▶ **SUPPLIED RECORDS**
····················
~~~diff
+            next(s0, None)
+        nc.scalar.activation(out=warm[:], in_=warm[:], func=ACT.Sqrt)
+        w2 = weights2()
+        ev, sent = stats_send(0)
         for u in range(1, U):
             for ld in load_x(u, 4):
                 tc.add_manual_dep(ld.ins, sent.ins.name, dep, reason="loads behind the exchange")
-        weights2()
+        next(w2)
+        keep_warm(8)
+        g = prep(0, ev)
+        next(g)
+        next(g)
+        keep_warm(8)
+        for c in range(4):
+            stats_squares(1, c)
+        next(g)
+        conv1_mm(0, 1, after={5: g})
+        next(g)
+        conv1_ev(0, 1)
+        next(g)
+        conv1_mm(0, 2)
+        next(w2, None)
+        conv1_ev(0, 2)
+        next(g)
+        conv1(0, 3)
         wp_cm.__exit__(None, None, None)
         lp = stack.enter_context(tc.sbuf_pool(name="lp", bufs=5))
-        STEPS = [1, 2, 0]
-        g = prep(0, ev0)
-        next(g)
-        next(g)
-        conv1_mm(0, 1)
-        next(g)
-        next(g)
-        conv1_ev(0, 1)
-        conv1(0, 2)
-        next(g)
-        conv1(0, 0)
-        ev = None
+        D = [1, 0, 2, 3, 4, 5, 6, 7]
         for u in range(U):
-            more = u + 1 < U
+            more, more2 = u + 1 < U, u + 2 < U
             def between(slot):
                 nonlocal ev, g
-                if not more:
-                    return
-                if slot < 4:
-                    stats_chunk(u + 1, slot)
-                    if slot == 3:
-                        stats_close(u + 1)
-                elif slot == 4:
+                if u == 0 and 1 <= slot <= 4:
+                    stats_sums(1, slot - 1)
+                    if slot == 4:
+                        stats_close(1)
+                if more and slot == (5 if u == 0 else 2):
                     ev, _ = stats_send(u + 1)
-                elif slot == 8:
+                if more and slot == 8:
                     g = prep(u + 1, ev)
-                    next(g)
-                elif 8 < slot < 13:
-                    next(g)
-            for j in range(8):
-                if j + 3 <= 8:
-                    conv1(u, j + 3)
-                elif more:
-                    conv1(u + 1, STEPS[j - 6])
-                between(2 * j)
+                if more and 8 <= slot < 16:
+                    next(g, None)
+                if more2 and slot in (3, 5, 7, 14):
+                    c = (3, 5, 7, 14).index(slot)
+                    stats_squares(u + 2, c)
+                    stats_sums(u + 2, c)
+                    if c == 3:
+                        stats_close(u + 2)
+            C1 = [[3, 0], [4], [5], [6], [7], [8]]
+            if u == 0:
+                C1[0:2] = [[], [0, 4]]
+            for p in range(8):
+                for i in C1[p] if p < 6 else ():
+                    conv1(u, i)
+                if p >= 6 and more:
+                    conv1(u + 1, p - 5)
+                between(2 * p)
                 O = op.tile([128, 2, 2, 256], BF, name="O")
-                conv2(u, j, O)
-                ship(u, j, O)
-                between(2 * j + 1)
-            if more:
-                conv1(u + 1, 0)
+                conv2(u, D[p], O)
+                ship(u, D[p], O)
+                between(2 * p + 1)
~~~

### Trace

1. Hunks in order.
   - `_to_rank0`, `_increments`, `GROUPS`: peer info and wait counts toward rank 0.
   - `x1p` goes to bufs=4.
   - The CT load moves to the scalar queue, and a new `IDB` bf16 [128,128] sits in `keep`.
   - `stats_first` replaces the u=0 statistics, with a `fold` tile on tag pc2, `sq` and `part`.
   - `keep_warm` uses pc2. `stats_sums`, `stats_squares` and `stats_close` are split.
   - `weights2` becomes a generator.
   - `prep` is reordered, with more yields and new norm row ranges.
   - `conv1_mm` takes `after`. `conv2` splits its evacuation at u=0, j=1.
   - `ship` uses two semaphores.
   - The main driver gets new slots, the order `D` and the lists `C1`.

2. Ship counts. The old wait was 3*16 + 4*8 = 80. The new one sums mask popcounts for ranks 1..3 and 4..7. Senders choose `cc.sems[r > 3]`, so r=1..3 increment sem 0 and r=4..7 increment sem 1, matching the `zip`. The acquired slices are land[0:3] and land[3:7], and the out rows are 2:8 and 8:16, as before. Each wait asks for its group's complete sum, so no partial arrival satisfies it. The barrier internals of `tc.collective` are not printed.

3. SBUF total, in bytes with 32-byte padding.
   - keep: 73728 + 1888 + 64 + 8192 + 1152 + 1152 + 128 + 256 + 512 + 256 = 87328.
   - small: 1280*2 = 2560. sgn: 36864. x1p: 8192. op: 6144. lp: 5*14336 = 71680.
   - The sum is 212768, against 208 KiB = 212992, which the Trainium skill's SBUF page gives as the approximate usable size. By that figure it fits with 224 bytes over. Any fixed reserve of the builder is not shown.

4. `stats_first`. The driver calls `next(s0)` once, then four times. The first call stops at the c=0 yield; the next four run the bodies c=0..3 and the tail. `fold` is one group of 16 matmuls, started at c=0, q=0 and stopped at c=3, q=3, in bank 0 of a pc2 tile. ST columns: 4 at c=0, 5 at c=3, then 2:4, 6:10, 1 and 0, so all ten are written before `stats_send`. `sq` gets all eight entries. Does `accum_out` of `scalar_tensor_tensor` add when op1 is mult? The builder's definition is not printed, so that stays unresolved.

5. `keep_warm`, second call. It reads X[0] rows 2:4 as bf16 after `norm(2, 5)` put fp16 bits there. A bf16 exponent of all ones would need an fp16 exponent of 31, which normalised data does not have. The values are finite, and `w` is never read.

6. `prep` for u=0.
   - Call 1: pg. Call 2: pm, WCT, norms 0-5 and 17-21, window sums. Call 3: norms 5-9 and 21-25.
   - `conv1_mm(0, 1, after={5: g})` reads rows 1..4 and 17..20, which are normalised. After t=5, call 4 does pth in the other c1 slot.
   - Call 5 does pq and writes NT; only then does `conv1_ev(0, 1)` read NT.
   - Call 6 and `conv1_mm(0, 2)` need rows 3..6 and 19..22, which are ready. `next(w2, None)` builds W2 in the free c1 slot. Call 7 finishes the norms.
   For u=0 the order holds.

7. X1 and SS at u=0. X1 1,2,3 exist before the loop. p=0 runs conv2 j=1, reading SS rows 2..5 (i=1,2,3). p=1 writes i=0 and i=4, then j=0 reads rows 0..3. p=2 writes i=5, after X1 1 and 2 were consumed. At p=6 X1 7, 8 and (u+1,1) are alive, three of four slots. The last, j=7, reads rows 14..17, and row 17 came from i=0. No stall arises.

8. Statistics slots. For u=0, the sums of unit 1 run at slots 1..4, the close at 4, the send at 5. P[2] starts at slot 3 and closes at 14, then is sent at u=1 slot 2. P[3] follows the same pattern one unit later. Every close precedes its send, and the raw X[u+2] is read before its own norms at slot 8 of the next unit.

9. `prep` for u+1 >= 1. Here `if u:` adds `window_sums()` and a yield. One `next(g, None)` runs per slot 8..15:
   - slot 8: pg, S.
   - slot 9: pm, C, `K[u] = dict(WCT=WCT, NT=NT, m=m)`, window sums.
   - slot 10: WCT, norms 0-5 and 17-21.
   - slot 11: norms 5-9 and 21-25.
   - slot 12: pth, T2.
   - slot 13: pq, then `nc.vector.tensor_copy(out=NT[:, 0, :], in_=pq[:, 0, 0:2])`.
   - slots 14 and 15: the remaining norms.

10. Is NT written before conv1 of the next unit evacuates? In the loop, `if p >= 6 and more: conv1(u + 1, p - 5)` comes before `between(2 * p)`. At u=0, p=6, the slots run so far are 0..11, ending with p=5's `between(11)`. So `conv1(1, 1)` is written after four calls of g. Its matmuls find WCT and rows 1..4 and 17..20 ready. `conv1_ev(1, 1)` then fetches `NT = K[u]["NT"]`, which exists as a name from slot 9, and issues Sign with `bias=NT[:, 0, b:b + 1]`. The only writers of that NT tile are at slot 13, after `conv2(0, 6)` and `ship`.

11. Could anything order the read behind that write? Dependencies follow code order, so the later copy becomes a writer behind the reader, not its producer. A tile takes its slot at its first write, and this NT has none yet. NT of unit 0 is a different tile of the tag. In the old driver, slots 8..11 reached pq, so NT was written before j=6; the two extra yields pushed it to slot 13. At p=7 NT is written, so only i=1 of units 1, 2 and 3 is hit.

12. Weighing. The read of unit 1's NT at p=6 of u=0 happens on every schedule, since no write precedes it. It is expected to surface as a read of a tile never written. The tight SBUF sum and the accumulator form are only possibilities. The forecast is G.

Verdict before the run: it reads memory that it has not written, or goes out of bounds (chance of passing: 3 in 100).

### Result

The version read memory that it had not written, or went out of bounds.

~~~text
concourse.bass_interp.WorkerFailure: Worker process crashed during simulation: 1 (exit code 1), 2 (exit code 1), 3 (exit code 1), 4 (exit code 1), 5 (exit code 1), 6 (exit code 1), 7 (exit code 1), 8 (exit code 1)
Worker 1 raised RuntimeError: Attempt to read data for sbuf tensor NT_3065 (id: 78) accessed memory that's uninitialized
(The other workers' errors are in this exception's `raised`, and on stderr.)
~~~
····················
▶ **WHAT THE TASK REQUIRES**
Reproduce word for word the material above, beginning with the line that contains "1. Hunks in order." and ending with the line that contains "becomes a generator.".

▶ **ANSWER FOR THIS EXERCISE**
1. Hunks in order.
   - `_to_rank0`, `_increments`, `GROUPS`: peer info and wait counts toward rank 0.
   - `x1p` goes to bufs=4.
   - The CT load moves to the scalar queue, and a new `IDB` bf16 [128,128] sits in `keep`.
   - `stats_first` replaces the u=0 statistics, with a `fold` tile on tag pc2, `sq` and `part`.
   - `keep_warm` uses pc2. `stats_sums`, `stats_squares` and `stats_close` are split.
   - `weights2` becomes a generator.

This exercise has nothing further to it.